For each line of the data that includes the word "source", copy the line.

- Records contained in a dataset:

──────────────────────────────

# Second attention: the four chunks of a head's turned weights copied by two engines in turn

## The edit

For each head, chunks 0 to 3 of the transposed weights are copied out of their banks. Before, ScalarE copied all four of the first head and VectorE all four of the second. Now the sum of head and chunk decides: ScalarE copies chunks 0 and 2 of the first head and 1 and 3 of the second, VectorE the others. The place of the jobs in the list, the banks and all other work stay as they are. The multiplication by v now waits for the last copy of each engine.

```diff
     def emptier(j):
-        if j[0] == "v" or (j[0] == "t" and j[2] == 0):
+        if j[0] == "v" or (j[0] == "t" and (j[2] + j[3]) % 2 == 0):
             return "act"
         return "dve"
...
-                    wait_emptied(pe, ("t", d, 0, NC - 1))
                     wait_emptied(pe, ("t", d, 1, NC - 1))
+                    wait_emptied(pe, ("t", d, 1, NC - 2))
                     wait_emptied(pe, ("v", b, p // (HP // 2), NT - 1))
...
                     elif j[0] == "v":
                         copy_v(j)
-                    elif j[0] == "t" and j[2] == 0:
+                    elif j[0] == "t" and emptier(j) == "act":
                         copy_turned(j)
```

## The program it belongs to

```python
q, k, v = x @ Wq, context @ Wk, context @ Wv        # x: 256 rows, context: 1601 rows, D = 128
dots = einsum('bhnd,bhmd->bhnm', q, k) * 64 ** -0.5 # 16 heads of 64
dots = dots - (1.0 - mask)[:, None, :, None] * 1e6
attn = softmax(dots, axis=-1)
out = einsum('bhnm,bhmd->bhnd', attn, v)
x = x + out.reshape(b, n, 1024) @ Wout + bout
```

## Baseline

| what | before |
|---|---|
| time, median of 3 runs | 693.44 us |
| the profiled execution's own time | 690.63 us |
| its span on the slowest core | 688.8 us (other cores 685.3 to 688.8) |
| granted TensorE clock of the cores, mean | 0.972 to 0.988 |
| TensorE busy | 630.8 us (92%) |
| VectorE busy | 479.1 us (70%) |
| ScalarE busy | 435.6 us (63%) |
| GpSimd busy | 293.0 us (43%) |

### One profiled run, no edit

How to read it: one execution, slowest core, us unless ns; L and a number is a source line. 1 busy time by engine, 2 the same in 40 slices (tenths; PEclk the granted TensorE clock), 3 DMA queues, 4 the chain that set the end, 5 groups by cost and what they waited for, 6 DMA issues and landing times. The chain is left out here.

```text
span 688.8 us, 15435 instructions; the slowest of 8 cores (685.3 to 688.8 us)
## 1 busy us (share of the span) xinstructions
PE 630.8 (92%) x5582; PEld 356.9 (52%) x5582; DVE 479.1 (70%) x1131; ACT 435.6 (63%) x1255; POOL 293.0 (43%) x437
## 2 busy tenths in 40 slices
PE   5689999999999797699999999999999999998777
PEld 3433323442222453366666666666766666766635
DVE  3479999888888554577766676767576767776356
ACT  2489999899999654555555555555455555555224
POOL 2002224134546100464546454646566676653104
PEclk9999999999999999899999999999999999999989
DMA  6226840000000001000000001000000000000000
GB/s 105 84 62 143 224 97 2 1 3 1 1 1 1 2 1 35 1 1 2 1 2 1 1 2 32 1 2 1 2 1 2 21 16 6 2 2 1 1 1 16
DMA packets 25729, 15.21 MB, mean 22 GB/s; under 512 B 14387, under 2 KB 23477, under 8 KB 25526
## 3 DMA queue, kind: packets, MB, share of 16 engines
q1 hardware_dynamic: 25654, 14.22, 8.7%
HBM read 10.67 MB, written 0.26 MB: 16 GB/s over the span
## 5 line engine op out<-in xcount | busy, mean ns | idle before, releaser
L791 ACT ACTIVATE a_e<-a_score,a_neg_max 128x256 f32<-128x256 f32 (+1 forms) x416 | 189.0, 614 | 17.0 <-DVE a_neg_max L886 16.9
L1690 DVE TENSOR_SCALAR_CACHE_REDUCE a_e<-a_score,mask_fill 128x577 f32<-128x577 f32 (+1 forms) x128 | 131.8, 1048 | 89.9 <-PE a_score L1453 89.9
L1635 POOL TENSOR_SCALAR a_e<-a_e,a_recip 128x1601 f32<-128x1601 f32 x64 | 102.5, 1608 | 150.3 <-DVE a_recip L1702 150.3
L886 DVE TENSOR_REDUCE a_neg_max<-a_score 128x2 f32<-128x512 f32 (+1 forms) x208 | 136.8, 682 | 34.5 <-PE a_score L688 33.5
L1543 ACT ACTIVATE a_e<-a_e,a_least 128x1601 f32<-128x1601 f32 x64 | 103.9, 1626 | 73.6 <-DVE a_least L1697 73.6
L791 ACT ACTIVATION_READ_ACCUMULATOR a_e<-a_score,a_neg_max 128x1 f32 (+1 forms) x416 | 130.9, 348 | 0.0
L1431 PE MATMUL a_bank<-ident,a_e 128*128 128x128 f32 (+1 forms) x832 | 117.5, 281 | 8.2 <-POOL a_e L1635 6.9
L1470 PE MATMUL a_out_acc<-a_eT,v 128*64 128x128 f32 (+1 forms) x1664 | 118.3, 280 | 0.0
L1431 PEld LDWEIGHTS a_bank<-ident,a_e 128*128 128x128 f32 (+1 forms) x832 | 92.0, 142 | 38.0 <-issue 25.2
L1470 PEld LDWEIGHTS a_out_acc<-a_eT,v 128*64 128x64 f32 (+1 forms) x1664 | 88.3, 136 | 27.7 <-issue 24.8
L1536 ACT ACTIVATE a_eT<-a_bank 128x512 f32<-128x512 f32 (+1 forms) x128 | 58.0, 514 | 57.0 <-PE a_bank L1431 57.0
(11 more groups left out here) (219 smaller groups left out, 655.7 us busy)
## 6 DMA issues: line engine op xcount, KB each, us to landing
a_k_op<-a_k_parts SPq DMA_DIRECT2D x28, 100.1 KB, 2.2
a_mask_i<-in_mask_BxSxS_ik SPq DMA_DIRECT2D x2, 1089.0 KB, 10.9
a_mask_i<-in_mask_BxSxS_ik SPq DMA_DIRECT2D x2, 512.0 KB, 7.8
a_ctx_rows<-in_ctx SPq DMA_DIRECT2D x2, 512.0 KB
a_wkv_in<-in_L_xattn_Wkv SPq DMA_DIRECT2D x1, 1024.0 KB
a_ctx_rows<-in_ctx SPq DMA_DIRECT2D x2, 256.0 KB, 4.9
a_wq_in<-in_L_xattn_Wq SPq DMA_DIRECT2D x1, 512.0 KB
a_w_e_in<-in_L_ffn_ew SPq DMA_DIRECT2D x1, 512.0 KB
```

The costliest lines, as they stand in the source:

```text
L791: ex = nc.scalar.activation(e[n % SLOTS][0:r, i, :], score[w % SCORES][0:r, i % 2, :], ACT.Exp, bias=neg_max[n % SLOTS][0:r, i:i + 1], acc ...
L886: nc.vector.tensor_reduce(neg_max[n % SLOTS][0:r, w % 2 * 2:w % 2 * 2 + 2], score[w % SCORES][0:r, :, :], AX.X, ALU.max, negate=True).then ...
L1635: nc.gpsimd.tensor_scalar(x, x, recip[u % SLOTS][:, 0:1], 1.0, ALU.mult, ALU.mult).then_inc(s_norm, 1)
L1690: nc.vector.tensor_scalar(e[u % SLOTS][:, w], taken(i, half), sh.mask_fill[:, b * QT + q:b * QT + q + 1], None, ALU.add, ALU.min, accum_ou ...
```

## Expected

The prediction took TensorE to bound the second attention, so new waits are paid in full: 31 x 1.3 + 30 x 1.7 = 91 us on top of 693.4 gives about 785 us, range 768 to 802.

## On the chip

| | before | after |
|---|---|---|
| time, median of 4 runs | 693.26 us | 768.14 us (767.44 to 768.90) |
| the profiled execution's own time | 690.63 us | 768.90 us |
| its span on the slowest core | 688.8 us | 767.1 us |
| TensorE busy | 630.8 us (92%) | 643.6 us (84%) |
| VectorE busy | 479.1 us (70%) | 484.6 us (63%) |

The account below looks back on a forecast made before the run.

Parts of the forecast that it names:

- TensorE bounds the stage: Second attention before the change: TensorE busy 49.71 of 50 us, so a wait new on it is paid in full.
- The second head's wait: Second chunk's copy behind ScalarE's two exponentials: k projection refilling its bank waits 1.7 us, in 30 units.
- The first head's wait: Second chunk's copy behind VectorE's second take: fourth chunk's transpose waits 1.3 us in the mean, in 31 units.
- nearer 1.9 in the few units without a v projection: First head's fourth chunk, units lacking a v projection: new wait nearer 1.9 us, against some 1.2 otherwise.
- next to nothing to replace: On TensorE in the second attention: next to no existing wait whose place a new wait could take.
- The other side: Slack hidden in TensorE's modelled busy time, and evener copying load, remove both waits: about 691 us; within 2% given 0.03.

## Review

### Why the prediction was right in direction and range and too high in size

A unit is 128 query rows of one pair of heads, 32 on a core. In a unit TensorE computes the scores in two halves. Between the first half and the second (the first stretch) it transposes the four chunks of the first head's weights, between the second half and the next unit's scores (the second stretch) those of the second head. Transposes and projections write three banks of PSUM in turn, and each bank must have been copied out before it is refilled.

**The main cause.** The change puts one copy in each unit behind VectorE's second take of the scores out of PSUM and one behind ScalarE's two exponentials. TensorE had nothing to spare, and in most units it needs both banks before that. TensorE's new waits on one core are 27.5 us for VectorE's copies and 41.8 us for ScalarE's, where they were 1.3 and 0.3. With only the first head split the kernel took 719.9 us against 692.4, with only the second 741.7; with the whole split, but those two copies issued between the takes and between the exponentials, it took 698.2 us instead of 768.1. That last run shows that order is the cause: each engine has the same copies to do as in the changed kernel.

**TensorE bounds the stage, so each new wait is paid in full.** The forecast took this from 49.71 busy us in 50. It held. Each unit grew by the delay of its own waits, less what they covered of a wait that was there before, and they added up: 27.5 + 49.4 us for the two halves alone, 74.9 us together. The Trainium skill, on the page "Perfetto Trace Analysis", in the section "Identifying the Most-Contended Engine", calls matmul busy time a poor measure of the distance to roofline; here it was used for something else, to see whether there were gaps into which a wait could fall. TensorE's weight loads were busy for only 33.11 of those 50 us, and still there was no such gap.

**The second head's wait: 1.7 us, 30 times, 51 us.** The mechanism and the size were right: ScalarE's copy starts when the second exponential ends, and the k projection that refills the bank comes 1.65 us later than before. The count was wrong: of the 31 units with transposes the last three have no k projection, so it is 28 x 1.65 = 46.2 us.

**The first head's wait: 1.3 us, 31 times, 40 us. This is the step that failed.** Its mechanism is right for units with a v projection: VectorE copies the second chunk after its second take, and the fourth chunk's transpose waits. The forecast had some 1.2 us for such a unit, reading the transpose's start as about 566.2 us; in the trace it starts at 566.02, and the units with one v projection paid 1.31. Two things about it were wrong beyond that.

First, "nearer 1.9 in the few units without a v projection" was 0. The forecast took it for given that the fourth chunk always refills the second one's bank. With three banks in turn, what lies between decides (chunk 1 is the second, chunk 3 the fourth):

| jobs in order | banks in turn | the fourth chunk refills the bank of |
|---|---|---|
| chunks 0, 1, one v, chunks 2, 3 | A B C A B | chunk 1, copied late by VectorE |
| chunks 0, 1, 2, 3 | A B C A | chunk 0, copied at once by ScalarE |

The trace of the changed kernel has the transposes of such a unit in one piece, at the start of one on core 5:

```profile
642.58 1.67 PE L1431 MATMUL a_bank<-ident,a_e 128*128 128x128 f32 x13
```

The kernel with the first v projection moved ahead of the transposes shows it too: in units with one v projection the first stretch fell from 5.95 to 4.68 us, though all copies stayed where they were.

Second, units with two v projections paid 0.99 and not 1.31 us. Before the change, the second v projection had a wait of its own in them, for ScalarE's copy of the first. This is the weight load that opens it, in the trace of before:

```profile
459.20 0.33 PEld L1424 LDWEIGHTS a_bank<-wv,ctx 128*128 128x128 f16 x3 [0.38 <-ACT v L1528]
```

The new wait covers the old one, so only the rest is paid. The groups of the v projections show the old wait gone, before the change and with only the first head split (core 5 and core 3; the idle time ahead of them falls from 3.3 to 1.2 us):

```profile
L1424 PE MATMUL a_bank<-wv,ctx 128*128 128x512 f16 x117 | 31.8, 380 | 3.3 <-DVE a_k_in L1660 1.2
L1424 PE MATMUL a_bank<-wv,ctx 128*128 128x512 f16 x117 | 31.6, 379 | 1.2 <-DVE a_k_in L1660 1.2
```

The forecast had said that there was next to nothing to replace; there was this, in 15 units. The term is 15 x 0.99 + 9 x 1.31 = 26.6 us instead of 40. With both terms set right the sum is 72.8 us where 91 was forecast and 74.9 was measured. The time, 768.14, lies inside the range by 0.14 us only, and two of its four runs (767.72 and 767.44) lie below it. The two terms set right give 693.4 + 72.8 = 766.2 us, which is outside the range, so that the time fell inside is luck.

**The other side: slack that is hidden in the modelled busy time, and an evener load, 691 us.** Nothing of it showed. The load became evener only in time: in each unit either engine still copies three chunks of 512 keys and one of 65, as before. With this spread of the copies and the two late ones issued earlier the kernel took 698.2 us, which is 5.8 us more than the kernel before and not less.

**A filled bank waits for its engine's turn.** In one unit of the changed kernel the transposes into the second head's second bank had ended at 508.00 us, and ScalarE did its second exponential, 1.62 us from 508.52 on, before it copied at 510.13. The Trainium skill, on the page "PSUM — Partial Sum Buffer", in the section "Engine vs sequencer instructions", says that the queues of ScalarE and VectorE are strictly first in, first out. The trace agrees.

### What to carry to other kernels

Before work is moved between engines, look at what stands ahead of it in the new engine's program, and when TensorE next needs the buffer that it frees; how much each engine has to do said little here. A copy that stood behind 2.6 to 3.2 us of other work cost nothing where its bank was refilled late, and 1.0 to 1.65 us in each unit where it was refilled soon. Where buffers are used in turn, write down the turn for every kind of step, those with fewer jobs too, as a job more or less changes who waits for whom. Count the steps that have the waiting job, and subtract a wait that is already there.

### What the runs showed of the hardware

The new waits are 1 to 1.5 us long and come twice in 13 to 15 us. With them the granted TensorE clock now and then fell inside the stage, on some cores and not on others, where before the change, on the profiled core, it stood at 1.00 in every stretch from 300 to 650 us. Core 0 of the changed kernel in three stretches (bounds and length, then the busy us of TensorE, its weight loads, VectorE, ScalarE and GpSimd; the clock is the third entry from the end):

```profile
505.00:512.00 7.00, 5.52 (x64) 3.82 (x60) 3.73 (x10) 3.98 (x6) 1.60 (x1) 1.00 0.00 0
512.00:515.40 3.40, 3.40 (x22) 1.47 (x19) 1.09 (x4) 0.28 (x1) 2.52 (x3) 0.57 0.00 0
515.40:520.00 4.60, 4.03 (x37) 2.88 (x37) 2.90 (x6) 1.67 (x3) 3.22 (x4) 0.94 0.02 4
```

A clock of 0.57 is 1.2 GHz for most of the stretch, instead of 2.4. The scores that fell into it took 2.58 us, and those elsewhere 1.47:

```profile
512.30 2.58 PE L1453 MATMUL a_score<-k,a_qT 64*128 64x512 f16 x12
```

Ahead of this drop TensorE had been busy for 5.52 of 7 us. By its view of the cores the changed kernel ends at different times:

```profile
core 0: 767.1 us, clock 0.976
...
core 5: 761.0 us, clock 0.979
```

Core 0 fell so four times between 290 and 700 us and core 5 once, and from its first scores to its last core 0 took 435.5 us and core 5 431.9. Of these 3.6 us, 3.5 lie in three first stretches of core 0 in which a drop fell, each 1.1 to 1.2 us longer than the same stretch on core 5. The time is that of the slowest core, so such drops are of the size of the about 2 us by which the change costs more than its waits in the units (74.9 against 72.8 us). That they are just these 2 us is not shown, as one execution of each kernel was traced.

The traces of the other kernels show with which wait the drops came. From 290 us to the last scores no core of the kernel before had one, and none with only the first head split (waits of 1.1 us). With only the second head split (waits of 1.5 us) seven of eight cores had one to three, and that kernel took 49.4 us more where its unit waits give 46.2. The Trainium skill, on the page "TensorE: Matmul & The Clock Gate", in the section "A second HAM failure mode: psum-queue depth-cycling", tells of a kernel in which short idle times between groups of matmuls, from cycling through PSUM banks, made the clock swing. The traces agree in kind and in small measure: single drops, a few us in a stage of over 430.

──────────────────────────────

- Answer below:
How to read it: one execution, slowest core, us unless ns; L and a number is a source line. 1 busy time by engine, 2 the same in 40 slices (tenths; PEclk the granted TensorE clock), 3 DMA queues, 4 the chain that set the end, 5 groups by cost and what they waited for, 6 DMA issues and landing times. The chain is left out here.
The costliest lines, as they stand in the source:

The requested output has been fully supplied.